§ Task prompt:
Repeat exactly, please, the lines that begin at the start of the listing and end at the line holding "- SP's final".

____ Material for this exercise

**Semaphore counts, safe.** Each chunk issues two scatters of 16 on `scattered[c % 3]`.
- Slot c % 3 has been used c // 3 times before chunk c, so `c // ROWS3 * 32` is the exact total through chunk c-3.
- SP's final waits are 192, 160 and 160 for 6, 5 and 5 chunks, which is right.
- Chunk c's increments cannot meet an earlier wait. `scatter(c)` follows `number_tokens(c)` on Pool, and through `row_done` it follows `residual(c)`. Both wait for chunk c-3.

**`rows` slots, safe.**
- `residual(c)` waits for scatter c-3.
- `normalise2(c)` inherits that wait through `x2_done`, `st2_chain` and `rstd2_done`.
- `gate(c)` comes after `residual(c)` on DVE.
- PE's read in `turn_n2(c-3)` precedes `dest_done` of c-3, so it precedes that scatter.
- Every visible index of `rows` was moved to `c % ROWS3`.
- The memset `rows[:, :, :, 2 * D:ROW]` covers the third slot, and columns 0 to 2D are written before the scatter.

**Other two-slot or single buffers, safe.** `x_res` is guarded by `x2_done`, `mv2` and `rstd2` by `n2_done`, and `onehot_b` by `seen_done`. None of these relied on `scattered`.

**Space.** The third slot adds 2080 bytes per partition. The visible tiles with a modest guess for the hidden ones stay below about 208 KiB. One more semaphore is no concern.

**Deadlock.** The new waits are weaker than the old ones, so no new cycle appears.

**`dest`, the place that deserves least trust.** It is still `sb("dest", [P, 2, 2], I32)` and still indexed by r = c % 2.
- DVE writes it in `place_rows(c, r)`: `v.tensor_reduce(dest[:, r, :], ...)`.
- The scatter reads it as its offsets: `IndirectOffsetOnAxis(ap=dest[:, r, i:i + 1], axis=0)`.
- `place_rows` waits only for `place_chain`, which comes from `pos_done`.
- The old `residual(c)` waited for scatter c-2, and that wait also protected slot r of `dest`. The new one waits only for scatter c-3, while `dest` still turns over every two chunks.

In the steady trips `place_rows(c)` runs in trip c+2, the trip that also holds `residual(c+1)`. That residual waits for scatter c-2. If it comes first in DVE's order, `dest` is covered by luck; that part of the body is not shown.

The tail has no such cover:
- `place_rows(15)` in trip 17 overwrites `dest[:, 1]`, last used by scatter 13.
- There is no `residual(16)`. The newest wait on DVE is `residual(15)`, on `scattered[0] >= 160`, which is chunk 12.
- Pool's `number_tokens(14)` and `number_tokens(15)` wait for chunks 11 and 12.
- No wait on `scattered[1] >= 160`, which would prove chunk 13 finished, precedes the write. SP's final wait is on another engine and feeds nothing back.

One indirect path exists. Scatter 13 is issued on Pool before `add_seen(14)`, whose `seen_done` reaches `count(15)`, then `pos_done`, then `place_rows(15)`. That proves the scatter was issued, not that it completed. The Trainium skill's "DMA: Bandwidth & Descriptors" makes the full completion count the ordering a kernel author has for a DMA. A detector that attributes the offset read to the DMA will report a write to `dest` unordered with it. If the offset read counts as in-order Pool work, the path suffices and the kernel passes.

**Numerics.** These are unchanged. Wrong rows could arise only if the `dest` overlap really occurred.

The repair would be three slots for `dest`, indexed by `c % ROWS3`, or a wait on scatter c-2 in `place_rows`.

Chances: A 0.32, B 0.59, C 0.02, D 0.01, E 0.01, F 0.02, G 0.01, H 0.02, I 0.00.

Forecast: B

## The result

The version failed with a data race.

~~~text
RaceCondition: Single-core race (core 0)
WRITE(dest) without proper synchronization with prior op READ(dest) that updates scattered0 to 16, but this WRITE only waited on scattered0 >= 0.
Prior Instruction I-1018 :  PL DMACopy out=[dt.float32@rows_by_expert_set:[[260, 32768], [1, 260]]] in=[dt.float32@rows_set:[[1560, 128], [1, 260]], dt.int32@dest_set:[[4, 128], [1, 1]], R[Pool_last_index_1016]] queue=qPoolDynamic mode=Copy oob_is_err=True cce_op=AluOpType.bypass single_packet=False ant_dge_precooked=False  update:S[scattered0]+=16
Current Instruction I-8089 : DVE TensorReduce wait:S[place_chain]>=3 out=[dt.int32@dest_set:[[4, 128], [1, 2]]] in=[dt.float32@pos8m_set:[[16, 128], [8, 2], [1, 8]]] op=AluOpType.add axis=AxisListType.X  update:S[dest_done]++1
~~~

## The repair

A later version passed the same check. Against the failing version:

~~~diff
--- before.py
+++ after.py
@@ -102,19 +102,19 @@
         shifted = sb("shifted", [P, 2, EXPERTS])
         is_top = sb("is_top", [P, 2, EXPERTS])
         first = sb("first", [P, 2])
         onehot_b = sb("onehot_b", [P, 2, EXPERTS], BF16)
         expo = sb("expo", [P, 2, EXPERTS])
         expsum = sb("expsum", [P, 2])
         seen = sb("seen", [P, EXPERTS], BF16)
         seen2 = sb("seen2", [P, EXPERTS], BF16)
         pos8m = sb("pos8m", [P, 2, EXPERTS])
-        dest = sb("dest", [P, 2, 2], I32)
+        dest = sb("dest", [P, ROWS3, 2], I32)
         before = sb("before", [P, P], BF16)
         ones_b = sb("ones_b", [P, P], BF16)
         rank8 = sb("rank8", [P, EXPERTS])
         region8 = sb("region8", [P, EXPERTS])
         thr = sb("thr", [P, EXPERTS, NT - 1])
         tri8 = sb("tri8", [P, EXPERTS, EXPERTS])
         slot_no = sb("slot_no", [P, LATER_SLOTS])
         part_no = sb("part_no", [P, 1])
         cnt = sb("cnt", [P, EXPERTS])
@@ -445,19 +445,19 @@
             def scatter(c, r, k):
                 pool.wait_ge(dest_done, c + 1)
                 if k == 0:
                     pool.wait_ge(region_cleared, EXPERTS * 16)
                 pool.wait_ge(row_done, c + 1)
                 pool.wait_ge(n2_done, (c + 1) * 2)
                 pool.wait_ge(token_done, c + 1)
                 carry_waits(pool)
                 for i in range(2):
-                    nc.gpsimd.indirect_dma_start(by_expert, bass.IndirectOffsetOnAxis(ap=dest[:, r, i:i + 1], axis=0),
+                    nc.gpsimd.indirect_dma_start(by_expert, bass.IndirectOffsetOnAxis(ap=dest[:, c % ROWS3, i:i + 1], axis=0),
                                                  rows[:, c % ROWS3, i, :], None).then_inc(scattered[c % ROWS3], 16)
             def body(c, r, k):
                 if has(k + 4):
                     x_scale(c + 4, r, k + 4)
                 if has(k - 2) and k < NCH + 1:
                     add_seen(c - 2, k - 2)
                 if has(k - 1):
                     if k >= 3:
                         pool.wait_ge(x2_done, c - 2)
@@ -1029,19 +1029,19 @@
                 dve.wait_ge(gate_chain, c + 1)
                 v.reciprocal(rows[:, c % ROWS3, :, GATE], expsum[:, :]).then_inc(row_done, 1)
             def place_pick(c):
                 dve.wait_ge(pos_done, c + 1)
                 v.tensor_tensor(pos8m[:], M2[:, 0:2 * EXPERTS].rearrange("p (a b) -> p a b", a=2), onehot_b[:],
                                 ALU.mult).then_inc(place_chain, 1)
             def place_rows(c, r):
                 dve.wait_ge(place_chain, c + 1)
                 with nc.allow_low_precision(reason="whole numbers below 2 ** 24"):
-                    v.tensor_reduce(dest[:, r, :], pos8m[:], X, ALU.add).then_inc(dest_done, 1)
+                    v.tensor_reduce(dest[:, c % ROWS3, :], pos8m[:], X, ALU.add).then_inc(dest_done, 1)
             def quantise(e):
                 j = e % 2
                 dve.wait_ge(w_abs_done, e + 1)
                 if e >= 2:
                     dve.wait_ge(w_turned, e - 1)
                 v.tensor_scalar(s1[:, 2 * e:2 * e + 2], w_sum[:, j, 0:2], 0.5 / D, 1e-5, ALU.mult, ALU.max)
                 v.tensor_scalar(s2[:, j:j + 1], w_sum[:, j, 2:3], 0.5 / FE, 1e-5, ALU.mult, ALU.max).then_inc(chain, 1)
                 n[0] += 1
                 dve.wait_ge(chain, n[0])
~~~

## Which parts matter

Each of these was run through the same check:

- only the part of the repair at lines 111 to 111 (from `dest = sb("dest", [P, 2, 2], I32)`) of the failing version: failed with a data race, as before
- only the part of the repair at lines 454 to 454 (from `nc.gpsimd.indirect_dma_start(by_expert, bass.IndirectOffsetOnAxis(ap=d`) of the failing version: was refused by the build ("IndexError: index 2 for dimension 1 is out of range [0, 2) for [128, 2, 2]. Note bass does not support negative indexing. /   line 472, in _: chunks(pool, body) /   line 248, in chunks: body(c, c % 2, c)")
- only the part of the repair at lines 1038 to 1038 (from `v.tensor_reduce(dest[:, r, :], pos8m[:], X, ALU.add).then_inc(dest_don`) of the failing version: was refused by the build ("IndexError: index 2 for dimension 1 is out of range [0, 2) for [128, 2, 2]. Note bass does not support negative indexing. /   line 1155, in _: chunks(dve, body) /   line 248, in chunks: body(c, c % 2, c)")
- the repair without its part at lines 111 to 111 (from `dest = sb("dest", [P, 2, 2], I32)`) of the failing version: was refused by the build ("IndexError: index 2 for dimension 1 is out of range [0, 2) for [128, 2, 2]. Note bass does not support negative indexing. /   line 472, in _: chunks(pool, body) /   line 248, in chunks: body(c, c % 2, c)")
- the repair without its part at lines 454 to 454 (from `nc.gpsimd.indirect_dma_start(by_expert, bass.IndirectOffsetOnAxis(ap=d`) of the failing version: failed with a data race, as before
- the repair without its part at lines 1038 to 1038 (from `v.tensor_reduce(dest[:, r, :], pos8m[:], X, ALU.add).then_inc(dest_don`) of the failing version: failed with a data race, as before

________

§ Written solution:
**Semaphore counts, safe.** Each chunk issues two scatters of 16 on `scattered[c % 3]`.
- Slot c % 3 has been used c // 3 times before chunk c, so `c // ROWS3 * 32` is the exact total through chunk c-3.
- SP's final waits are 192, 160 and 160 for 6, 5 and 5 chunks, which is right.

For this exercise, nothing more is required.